Abnormal Hand Movements
It’s time for another physical diagnosis discussion. Four weeks ago we talked about abnormal gait. Today let’s discuss abnormal movements of the hands, and let’s limit the discussion to tremor. There are other abnormal movements of the hands, but most of them will occur in people with severe neurological or metabolic disorders, and not in people who are out in public, committing crimes, or solving crimes, i.e. characters in your stories. There are also tics, habits, and “unusual” movements of the hands which are under voluntary control, and are therefore “normal.”
Hopefully this discussion will be of value with description, and being specific.
So, let’s get started. What is tremor? The medical definition is “rhythmic involuntary movements.” Note that it can involve other parts of the body besides the hands.
In practice, when a physician sees someone with “the shakes,” the first thing he/she will do is to differentiate between Parkinsonian tremor and Benign Familial Tremor. They are two different neurological disorders, with far different prognoses and treatment.

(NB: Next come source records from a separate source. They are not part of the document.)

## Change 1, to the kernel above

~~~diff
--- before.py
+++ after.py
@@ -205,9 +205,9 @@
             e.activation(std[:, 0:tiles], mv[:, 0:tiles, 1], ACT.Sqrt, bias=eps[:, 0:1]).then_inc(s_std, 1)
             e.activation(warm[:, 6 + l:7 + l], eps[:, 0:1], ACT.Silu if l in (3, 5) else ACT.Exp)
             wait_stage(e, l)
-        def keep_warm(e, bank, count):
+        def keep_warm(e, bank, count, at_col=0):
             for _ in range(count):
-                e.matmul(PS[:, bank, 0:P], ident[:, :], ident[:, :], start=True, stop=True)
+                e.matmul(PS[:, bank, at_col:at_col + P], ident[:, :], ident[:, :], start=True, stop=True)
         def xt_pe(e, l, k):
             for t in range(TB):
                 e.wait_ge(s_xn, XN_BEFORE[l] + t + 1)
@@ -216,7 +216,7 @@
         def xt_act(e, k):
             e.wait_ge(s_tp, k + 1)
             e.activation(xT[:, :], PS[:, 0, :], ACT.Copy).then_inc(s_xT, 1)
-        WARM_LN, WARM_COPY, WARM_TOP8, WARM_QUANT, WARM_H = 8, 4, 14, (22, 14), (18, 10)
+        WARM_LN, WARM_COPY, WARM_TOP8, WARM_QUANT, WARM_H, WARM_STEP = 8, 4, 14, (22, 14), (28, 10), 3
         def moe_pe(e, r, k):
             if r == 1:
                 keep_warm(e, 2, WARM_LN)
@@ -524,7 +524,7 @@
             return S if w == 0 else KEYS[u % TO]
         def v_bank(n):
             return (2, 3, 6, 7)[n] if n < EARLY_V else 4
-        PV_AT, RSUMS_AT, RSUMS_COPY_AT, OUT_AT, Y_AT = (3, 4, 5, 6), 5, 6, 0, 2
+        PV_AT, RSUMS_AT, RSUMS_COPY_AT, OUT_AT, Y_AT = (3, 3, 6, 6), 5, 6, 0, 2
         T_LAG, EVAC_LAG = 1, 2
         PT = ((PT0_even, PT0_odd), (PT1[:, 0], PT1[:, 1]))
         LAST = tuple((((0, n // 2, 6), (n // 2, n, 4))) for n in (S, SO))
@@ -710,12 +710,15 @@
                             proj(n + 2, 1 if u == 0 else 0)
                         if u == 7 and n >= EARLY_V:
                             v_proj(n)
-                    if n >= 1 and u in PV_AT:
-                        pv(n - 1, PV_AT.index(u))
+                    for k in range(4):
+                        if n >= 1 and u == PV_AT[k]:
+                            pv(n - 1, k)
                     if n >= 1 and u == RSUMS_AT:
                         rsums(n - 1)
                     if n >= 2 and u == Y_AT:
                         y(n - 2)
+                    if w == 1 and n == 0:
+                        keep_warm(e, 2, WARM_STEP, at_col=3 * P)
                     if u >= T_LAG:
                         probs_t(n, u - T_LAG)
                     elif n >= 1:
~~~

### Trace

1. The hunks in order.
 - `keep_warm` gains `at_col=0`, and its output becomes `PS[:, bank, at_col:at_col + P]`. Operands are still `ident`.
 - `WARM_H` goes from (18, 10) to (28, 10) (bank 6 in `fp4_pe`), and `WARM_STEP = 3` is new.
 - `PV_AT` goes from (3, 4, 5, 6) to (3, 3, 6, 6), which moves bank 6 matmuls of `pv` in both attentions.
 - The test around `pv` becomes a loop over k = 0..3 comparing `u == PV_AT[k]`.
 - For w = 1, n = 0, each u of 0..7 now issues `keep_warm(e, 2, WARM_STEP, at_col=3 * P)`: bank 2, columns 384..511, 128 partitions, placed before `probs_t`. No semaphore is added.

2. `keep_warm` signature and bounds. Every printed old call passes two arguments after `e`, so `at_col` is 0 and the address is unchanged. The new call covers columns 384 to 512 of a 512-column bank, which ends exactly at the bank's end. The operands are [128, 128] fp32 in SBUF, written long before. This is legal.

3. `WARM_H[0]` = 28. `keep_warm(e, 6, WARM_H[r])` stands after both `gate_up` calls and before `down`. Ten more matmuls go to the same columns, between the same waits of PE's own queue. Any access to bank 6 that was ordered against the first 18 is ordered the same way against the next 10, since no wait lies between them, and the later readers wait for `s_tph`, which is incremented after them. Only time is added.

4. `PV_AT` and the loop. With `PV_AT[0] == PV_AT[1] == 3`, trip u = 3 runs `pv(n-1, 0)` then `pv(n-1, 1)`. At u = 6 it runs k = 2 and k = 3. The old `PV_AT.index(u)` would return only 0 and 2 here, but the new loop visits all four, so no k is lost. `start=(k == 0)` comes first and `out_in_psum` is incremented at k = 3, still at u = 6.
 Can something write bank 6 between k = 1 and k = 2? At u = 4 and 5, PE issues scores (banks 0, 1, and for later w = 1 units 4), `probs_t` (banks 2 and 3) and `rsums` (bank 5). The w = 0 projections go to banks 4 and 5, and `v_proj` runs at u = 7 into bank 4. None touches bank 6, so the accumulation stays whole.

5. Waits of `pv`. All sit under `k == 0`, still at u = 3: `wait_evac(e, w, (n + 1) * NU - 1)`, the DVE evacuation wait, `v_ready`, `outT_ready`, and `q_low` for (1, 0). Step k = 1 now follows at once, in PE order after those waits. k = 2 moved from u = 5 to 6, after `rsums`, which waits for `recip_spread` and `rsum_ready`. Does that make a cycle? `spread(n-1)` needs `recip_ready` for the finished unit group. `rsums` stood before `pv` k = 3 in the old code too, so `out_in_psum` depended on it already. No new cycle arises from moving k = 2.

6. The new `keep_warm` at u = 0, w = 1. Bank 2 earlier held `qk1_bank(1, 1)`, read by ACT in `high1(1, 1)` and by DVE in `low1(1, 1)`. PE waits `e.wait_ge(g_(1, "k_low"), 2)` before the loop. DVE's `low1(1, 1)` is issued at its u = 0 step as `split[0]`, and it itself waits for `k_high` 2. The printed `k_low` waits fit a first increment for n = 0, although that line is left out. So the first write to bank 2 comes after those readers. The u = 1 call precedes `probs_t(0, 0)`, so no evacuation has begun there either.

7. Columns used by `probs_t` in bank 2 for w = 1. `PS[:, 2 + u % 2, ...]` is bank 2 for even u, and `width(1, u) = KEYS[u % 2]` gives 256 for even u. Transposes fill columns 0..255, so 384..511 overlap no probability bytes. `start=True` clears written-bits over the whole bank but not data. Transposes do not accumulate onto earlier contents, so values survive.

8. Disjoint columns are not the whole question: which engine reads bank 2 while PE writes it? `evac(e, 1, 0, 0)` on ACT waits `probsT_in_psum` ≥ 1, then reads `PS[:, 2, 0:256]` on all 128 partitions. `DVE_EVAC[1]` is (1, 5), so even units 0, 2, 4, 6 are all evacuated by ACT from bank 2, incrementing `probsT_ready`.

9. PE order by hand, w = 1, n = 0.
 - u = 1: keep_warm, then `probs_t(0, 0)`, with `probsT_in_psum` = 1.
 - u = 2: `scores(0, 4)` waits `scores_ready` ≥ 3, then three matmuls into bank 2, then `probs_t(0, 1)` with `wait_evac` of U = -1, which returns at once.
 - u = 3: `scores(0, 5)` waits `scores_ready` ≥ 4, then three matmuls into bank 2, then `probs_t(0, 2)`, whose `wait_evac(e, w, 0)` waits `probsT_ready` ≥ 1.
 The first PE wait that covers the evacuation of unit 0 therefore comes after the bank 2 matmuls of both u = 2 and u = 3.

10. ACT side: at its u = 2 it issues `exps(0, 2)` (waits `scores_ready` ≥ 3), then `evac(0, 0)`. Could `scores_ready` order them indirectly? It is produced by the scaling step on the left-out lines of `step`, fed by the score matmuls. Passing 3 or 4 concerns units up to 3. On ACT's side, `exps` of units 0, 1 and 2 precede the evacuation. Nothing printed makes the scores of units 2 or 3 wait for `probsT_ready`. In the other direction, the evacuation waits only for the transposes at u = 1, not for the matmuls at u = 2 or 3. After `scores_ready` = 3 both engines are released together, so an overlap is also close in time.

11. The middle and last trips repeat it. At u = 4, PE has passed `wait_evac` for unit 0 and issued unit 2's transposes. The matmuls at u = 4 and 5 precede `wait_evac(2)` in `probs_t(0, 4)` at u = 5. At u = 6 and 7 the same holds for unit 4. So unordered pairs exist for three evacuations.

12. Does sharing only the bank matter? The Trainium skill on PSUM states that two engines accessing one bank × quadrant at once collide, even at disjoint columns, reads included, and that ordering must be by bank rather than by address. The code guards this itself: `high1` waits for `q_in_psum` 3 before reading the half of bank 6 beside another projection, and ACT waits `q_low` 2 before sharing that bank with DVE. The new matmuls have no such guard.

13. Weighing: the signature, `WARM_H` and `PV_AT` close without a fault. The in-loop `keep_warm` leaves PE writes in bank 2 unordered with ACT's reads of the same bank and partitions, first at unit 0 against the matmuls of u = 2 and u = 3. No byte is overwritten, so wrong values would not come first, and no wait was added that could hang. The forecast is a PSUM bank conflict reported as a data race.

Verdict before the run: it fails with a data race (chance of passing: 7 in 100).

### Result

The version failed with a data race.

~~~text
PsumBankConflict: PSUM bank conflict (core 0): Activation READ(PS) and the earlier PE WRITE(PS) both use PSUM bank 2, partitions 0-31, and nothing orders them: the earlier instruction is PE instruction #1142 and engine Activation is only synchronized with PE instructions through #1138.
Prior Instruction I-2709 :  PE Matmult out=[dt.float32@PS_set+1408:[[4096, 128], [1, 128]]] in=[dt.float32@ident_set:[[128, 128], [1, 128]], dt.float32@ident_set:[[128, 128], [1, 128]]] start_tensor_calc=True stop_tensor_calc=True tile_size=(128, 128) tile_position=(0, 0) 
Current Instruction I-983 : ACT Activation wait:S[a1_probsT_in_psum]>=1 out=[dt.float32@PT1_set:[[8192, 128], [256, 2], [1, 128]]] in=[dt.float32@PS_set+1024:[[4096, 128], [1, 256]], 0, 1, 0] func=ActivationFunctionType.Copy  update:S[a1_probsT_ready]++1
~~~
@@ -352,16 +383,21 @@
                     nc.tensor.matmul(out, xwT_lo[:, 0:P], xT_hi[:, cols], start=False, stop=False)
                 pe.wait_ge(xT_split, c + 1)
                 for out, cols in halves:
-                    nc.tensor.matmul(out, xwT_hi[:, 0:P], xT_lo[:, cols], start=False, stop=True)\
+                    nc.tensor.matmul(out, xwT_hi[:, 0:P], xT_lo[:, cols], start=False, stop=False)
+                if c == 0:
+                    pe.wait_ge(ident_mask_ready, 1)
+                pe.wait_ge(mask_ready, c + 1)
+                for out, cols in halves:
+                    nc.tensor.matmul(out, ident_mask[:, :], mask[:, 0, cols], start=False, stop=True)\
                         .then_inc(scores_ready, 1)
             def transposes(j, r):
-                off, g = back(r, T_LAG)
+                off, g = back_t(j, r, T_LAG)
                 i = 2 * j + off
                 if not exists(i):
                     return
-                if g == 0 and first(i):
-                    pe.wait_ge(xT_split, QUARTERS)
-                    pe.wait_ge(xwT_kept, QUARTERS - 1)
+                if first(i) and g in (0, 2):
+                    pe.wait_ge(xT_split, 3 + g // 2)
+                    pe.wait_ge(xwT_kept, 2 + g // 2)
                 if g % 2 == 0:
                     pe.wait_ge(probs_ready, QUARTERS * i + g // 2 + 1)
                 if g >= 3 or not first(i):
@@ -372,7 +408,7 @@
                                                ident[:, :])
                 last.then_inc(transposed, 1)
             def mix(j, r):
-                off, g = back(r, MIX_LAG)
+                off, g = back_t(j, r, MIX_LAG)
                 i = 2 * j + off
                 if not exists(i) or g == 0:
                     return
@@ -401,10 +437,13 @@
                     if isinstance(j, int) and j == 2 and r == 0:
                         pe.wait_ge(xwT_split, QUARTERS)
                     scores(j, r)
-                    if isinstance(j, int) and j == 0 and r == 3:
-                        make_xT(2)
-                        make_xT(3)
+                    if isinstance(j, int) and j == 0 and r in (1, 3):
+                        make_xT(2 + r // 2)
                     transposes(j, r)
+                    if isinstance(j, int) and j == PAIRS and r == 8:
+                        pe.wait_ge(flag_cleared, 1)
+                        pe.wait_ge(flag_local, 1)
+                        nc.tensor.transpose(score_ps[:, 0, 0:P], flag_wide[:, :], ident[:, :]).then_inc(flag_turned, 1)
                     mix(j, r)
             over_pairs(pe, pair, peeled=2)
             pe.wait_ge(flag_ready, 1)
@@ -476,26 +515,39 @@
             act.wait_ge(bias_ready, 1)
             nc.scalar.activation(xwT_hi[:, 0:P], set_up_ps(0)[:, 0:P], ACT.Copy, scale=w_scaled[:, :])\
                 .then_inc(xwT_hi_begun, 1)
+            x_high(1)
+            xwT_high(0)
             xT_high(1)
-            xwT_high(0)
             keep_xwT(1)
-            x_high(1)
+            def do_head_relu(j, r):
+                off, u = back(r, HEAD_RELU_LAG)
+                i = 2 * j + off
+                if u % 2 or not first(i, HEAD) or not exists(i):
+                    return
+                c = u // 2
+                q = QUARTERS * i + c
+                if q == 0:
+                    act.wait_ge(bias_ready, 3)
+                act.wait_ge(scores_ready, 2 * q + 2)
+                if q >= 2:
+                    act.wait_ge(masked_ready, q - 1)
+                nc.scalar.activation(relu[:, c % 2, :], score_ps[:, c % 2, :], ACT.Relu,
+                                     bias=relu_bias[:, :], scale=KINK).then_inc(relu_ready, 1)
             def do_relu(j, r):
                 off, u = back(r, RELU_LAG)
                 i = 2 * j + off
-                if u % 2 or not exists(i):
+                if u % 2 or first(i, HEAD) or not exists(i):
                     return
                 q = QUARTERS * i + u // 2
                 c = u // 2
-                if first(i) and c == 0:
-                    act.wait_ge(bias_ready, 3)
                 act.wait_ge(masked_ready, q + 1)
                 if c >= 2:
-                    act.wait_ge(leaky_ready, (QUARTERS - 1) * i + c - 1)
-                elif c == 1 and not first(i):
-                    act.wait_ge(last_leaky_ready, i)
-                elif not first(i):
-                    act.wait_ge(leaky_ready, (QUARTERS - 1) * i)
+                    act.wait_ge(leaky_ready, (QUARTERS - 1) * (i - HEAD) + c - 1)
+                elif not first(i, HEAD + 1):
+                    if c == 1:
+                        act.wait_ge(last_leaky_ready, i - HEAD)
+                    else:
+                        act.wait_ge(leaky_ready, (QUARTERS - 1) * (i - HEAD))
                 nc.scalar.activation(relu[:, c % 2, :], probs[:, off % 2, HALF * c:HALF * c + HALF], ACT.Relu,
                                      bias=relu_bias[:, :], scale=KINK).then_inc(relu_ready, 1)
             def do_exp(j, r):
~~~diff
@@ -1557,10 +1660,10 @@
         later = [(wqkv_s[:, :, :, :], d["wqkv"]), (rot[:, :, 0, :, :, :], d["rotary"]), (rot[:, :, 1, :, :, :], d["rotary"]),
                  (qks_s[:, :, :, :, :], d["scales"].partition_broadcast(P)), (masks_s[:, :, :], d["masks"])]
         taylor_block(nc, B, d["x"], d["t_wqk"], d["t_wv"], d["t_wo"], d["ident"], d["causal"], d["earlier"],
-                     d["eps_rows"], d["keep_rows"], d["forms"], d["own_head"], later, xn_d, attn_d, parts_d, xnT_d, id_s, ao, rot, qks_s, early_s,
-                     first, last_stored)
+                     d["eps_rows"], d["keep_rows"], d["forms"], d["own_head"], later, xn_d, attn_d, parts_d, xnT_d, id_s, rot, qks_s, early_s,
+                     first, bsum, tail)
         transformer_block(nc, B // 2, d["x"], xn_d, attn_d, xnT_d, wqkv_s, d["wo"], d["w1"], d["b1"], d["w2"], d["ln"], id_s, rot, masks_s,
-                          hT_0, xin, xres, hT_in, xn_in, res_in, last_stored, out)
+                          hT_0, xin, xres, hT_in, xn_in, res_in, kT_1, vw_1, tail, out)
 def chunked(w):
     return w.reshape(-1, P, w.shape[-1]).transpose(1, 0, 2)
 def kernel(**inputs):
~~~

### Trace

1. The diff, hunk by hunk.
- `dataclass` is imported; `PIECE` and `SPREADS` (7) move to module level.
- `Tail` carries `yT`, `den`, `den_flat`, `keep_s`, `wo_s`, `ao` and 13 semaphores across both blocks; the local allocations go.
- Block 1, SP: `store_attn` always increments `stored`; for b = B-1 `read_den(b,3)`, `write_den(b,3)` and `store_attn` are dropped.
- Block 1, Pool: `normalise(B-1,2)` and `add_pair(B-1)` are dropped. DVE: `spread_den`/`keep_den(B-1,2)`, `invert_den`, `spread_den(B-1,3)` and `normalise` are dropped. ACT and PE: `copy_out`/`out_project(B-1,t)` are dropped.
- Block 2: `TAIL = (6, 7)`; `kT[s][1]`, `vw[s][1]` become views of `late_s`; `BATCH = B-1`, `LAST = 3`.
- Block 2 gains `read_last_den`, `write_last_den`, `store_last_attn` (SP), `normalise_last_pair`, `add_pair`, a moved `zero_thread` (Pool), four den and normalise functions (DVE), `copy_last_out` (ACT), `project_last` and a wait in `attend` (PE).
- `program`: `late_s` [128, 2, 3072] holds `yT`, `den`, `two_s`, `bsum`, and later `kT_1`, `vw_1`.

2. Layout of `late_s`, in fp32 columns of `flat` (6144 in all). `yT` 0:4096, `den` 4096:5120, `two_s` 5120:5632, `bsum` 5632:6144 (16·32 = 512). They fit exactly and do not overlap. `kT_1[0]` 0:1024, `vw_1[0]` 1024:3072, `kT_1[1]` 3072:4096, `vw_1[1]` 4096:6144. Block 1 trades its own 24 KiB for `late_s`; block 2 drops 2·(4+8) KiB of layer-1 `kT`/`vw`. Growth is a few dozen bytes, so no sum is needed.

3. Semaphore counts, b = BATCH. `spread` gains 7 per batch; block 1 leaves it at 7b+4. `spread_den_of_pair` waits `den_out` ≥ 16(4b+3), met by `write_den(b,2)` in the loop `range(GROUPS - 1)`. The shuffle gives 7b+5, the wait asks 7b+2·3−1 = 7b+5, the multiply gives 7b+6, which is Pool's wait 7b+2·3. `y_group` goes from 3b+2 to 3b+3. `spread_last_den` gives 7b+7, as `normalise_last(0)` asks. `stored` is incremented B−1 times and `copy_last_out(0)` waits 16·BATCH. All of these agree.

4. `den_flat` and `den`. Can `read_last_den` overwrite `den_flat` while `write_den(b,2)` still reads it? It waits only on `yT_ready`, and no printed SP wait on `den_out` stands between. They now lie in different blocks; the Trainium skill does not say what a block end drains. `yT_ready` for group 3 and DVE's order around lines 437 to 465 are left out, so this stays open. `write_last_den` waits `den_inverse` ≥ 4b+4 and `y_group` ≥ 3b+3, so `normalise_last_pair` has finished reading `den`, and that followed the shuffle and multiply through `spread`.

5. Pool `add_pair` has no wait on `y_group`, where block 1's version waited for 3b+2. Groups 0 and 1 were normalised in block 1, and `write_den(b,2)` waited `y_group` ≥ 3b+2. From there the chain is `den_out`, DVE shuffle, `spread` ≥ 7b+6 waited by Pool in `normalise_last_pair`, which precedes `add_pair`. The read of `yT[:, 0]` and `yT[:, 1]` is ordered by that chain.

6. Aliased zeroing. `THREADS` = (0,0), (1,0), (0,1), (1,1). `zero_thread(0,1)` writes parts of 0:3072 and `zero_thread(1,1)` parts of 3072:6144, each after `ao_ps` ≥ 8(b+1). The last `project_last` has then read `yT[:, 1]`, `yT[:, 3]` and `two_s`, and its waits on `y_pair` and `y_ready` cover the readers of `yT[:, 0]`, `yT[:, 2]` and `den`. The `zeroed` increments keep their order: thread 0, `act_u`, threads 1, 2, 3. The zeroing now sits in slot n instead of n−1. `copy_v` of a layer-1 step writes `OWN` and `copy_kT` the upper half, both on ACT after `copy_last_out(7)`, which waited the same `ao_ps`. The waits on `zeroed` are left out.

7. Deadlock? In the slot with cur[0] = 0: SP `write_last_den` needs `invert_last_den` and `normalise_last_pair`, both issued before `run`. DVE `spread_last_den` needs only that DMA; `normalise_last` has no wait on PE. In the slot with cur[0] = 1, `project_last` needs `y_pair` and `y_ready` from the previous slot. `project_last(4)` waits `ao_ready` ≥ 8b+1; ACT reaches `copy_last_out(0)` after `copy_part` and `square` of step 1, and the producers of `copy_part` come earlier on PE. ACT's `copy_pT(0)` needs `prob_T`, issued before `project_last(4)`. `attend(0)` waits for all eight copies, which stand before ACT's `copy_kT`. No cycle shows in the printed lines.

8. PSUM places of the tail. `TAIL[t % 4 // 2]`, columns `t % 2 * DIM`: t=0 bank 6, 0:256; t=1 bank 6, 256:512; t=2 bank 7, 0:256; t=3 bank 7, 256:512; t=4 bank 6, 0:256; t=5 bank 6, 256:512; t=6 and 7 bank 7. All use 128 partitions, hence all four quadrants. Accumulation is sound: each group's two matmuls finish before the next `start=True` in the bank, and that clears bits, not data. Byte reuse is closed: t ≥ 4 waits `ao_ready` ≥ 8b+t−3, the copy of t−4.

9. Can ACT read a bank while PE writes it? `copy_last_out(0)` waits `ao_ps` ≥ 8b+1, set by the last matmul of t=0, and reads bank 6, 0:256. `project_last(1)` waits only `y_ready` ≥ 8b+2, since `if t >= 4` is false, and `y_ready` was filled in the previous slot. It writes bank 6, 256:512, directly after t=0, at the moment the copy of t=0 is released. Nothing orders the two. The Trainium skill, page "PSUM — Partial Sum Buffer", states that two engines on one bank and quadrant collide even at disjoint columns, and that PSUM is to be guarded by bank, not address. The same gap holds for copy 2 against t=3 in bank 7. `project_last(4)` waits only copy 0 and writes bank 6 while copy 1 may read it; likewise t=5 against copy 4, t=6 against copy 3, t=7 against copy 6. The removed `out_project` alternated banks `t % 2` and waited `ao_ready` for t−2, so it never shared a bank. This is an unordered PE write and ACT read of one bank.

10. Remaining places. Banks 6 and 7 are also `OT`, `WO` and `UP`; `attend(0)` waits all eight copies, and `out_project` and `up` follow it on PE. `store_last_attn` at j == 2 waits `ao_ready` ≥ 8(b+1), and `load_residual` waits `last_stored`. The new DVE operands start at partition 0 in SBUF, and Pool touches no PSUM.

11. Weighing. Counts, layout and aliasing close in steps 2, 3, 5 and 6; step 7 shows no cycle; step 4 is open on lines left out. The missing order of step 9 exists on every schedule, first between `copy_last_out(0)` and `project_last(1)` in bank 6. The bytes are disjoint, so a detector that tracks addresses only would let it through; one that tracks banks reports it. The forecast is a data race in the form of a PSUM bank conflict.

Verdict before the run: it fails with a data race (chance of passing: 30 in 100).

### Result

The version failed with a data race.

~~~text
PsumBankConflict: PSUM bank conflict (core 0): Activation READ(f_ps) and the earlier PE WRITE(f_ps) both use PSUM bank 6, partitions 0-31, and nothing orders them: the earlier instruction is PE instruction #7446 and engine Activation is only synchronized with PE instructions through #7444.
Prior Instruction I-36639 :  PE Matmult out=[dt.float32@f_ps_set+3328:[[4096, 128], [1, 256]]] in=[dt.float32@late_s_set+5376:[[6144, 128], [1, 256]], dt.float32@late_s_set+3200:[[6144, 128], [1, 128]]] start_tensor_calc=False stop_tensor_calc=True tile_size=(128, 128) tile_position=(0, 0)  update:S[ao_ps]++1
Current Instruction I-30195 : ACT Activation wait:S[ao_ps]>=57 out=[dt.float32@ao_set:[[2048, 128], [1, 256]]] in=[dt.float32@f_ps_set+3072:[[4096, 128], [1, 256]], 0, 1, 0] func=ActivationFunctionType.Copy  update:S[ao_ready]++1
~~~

The Parkinsonian tremor has a regular rhythm of four to six cycles per second. It is best seen when the patient is moderately relaxed, and disappears during sleep and complete relaxation. It also decreases with voluntary movement. It has been called a “rest tremor.” It can affect the hands, the feet, and the mouth. It is most commonly seen in the hand, where the thumb beats rhythmically against the flexed fingers, thus called a “pill rolling tremor.”
The onset of the tremor is often asymmetric, affecting one limb more that the other. Other clues that this is Parkinson’s disease include slow movement, shuffling while walking, flat facial expression, and rigidity to flexion and extension of the affected limb. Parkinson’s disease is also associated with dementia.
Benign Familial Tremor (now coded as “essential tremor”)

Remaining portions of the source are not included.